“On peut toujours faire des lâchers Nesidiocorus pour maitriser Tuta Absoluta, mais à quel coût ? “: Rachid El Aini, Groupe SAOAS

Rachid ELAini

Tuta Absoluta, appelée également la mineuse sud-américaine de la tomate a marqué son retour cette campagne dans la région de Souss-Massa. Les dégâts sont palpables sur la culture de la Tomate, bien qu’elle puisse s’attaquer également à d’autres cultures. M.Rachid El Aini responsable du pôle lutte intégrée au groupe SAOAS nous parle de ce come-back .

HTN : Cette campagne la Tuta absoluta a fait  des dégâts importants, rappelant ses débuts, en tant qu’ingénieur phytiatre, à quoi est dû ce come-back ?

R.El Aini : Tuta Absoluta est un ravageur qui a débarqué en 2008 et qui a constitué une surprise pour les agriculteurs. C’était un nouveau ravageur pour le Maroc. Qui dit un nouveau ravageur, dit de nouvelles stratégies de lutte. Environ deux ans après cet incident, les producteurs ont pu maitriser ce fléau et on a vu une chute des dégâts qui est passée de 80% sous serres – voire même plus en plein champs-  jusqu’à des taux de 5 à 10%. Cette baisse a été le fruit du travail des agriculteurs qui ont su s’adapter à cette nouvelle situation à travers de nouvelles méthodes de gestion et de lutte. En parallèle il y a eu plusieurs homologations de nouveaux produits  phytosanitaires qui se sont avérés efficaces.

Il faut noter également que les dégâts  qui ont été causés par Tuta Absoluta ont été mitigés et dépendaient principalement du degré de technicité de chaque ferme. L’étanchéité est la pièce maitresse de tout programme de lutte, en la combinant avec la désinfection des structures, l’utilisation des plants indemnes, l’application des traitements préventifs, l’élimination du feuillage attaqué durant tout le cycle de la culture, l’utilisation des pièges à phéromones pour le monitoring et/ou le piégeage de masse et l’utilisation des insectes auxiliaires il a été possible de maitriser l’effet du ravageur.

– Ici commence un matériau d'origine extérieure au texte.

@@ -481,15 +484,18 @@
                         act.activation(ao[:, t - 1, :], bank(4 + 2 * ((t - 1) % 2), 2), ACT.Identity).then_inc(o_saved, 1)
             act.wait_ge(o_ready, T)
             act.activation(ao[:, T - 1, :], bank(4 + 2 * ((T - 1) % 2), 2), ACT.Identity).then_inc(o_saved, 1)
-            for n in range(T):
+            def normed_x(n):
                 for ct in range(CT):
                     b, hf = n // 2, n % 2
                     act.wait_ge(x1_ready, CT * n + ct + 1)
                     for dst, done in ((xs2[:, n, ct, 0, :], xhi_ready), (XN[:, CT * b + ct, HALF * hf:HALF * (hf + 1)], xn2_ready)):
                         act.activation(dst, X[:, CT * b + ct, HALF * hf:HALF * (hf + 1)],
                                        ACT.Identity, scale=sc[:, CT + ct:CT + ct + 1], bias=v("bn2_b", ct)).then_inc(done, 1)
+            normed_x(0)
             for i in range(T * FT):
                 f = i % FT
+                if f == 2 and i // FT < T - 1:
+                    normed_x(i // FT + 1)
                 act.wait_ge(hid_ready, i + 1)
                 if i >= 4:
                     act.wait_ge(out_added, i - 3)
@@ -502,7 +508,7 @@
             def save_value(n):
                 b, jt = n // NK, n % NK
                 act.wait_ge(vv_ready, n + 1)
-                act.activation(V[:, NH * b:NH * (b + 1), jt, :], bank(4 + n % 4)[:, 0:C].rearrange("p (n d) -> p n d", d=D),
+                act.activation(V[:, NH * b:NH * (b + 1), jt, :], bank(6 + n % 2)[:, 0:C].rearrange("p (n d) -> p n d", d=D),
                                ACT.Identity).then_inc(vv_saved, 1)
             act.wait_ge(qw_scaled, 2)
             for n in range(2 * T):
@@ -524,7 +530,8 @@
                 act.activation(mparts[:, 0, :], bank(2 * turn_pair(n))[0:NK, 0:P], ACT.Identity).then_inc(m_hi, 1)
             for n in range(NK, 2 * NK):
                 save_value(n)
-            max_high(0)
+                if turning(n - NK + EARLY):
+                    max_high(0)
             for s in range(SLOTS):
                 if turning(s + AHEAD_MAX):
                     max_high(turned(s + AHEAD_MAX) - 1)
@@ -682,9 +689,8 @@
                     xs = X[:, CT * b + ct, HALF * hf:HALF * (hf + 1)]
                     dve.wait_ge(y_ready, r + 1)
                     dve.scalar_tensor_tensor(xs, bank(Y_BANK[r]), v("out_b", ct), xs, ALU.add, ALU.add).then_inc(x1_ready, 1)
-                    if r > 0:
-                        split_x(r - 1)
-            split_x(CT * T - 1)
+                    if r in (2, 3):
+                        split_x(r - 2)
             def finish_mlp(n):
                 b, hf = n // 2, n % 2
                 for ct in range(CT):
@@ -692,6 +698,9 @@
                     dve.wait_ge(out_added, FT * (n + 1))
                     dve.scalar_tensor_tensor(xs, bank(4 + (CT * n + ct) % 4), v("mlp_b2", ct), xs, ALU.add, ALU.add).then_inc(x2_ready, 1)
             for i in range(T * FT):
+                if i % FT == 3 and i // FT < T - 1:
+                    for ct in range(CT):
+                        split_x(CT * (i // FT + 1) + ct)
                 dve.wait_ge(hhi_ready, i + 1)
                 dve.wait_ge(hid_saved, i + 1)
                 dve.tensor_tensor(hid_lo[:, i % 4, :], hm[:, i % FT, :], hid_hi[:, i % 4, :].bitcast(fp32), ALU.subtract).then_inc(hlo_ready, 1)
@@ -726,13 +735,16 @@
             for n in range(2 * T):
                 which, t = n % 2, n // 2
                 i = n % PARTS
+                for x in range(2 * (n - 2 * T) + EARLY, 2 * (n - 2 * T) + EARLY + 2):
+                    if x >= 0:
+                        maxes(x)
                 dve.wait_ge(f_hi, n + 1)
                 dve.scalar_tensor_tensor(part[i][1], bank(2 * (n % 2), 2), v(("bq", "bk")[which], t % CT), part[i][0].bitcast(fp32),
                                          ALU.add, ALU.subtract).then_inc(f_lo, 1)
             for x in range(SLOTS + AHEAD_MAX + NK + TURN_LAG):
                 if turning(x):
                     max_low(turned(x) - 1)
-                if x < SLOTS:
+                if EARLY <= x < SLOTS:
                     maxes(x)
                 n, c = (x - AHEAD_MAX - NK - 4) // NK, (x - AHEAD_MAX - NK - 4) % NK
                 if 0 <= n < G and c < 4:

Tous ces efforts ont permis d’atténuer la sévérité de la Tuta Absoluta et ont fait classer ce ravageur en deuxième rang après la mouche blanche combinée avec le virus TYLC.

Une fois que les producteurs voyaient peu de dégâts, certains ont arrêté ou atténué leurs investissements dédiés au contrôle de la Tuta (main d’œuvre pour l’élimination des feuilles  attaquées, traitements  …). Pour eux, ces investissements n’étaient plus justifiés puisque les dégâts n’affectaient plus la rentabilité de la culture.

HTN : Nous avons remarqué qu’il y’a une rupture de stock en insecticides homologués sur ce ravageur et que la plupart ne sont plus efficaces, pourquoi ?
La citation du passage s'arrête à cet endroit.